Chris,
Thanks! I took your suggestion of using "as_independent" and made a
function that now behaves the way I described in the first post:
import sympy
from sympy import S,N,sqrt,Poly
x,y = S('x'),S('y')
def GetCoefficientsOfFreeVariables(eq):
if eq.__class__==sympy.Mul:
coeffs,vars = zip(eq.as_independent(*eq.free_symbols,as_Add=False))
elif eq.__class__==sympy.Add:
coeffs,vars = zip(*(i.as_independent(*i.free_symbols,as_Add=False)
for i in eq.args))
return coeffs,vars
p = 4*sqrt(97)*x/97 - 2*sqrt(85)*y/85
p2 = 4*sqrt(97)*x/97
p3 = 4*sqrt(97)*x/97 - 2*sqrt(85)*y/85 + 4*sqrt(2)*x*y
GetCoefficientsOfFreeVariables(p)
-> ((4*sqrt(97)/97, -2*sqrt(85)/85), (x, y))
GetCoefficientsOfFreeVariables(p2)
-> ((4*sqrt(97)/97,), (x,))
GetCoefficientsOfFreeVariables(p3)
-> ((4*sqrt(97)/97, -2*sqrt(85)/85, 4*sqrt(2)), (x, y, x*y))
I have not tested this for speed, but I see no reason it would be any
slower than as_coefficient_dict. Is there anything else I could do to
improve / generalize this function?
Thanks,
-David
On Friday, February 22, 2013 11:57:06 AM UTC-6, smichr wrote:
>
> On Fri, Feb 22, 2013 at 10:31 PM, David Mashburn
> <[email protected] <javascript:>> wrote:
> > Hello everyone,
> >
> > I have been using the method "as_coeff_dictionary" to get fast access to
> the
> > coefficients of simple multi-variable linear polynomials (a*x+b*y+...
> where
> > x,y are symbols and a,b are numerical).
> >
> > For the most part it works great, but I ran into a couple of quirks with
> > this approach. First of all, "as_coeff_dictionary" only treats floating
> > point or integer values as coefficients, and any irrational or more
>
> The definition of coefficient in sympy is generally a Number (not
> number). For one, 'is_Number' is true and the other, 'is_number' is
> True.
>
> > complicated pure numerical expressions become part of the "variable"

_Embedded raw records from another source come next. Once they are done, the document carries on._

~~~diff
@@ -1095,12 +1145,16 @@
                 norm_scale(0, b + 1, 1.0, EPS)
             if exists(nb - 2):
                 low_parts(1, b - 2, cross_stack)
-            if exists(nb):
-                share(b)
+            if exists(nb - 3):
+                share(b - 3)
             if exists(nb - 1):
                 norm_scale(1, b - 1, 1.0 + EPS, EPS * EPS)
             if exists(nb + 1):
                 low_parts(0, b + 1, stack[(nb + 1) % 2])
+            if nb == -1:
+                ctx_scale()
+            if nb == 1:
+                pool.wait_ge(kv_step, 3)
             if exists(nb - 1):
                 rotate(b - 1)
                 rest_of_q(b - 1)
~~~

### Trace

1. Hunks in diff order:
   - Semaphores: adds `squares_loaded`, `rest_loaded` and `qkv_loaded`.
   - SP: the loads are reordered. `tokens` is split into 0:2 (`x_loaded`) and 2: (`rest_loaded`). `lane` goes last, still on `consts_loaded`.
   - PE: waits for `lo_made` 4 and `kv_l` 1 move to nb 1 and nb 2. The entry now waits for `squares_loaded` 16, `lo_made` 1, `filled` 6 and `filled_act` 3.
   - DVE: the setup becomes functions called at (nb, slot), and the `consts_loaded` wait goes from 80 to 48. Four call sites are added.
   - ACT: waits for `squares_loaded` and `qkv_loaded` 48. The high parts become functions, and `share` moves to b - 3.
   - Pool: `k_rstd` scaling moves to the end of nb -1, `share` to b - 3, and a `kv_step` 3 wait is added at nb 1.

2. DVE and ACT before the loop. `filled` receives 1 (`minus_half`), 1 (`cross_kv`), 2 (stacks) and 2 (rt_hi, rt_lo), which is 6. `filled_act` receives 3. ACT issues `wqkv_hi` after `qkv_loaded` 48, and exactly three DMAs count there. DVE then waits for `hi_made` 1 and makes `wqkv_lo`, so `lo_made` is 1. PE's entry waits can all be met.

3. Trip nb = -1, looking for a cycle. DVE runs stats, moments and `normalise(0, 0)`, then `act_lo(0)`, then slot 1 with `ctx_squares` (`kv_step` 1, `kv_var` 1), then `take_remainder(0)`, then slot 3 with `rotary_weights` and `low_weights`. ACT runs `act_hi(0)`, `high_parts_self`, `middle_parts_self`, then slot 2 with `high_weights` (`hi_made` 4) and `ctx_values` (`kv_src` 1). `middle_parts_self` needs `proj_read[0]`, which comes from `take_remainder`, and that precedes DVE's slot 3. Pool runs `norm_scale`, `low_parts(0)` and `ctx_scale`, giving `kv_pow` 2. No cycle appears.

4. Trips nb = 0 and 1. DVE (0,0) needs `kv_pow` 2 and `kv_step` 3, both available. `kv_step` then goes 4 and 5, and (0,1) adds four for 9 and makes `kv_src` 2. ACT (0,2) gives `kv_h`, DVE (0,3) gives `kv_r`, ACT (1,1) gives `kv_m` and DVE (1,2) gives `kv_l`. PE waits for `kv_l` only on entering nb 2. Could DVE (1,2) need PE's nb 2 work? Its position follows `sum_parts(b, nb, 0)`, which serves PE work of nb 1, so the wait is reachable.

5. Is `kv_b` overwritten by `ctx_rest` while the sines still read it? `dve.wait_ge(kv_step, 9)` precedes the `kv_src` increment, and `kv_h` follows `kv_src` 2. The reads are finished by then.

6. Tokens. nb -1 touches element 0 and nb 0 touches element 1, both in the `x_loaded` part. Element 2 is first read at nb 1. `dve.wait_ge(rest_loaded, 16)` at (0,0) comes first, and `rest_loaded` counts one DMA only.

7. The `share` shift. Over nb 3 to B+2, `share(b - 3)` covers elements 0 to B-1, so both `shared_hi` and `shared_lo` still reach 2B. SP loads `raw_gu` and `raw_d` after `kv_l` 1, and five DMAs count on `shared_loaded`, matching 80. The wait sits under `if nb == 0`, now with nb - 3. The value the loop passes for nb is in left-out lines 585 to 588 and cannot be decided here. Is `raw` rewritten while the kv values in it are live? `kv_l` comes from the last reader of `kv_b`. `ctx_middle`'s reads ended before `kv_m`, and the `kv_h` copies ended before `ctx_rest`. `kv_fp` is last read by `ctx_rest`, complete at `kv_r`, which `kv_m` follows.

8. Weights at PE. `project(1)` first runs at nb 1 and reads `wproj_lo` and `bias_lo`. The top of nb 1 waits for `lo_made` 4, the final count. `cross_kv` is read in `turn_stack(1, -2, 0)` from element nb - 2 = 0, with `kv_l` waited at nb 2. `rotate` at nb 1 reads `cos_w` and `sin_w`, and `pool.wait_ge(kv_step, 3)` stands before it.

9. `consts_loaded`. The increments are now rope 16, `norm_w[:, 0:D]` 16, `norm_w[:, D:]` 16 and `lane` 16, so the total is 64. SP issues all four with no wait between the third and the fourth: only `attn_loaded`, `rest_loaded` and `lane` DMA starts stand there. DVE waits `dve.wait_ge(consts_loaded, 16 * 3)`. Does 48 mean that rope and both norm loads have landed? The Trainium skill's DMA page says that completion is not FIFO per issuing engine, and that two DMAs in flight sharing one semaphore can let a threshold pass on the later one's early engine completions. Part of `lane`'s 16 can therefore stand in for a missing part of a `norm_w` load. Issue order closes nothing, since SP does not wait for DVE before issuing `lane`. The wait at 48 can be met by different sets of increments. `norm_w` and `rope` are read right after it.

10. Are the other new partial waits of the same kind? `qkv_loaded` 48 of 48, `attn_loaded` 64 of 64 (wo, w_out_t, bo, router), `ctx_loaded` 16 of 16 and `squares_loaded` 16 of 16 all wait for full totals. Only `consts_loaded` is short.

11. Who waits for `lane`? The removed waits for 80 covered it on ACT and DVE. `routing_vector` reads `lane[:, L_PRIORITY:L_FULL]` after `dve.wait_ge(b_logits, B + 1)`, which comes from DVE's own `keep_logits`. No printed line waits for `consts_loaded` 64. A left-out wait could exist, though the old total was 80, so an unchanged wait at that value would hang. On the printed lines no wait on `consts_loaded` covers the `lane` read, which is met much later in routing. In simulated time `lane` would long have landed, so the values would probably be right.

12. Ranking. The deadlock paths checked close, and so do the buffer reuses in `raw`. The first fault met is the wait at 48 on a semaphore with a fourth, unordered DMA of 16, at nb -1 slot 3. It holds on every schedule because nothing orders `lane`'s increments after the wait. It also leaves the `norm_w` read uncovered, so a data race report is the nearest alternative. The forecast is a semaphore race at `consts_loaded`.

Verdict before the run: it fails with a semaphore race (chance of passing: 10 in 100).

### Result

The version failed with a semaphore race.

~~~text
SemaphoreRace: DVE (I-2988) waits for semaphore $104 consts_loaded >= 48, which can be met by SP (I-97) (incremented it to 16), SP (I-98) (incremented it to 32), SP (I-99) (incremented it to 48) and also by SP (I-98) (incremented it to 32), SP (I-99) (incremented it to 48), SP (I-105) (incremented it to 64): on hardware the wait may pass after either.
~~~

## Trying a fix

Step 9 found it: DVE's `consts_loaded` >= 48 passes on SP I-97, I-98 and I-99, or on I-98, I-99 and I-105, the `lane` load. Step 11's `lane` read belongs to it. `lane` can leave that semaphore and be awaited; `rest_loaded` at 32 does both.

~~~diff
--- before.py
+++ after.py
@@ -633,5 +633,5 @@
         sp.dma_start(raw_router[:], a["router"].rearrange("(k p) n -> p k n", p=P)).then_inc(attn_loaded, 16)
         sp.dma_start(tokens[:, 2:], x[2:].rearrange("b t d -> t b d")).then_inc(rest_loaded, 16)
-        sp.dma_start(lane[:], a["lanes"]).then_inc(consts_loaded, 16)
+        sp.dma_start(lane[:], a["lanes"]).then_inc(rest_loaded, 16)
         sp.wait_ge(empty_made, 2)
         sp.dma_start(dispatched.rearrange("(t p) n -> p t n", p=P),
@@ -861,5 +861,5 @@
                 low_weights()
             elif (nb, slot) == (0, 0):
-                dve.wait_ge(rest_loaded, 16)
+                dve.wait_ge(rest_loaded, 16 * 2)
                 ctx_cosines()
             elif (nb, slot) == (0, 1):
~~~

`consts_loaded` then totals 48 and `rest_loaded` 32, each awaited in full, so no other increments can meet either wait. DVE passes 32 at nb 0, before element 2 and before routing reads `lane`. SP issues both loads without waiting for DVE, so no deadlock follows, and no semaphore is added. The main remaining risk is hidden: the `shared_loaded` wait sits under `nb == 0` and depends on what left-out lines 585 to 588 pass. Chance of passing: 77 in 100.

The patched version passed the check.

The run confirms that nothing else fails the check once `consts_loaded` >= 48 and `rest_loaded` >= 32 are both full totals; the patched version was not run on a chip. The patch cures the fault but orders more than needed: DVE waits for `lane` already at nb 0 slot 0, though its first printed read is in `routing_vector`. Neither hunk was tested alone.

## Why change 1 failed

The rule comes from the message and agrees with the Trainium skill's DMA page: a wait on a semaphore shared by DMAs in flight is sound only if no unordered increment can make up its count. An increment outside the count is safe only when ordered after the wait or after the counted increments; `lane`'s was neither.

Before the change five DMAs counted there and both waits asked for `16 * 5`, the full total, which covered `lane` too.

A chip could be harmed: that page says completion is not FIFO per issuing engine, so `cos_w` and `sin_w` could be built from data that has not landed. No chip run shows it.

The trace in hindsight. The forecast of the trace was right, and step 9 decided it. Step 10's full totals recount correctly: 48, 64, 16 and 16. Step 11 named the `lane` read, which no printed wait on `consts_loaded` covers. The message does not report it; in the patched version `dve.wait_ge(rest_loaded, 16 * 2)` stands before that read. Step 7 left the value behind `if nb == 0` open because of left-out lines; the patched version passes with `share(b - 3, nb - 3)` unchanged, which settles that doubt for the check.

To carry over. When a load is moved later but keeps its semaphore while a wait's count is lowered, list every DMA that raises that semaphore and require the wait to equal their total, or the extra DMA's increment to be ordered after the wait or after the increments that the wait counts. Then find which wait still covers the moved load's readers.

> > instead. I can live with this by applying N first, but ideally a method
> that
> > could split off any numerical factors from the true variables would be
> > preferable to me.
>
> Perhaps this will suffice?
>
> >>> eq
> 2*sqrt(3)*x**2
> >>> eq.as_independent(*eq.free_symbols, as_Add=False)
> (2*sqrt(3), x**2)
>
> The as_Add argument being False forces the expression to be treated as a
> Mul.
>
> >
> > More insidious than this (at least to my way of looking at it) is that
> > passing a Mul object instead of an Add results in things like
> {<number>*x :
> > 1} instead of {x:<number>}.
>
> The method treates everything like a product so the keys are always
> the factors -- if a Add is sent, it treats that as the single factor.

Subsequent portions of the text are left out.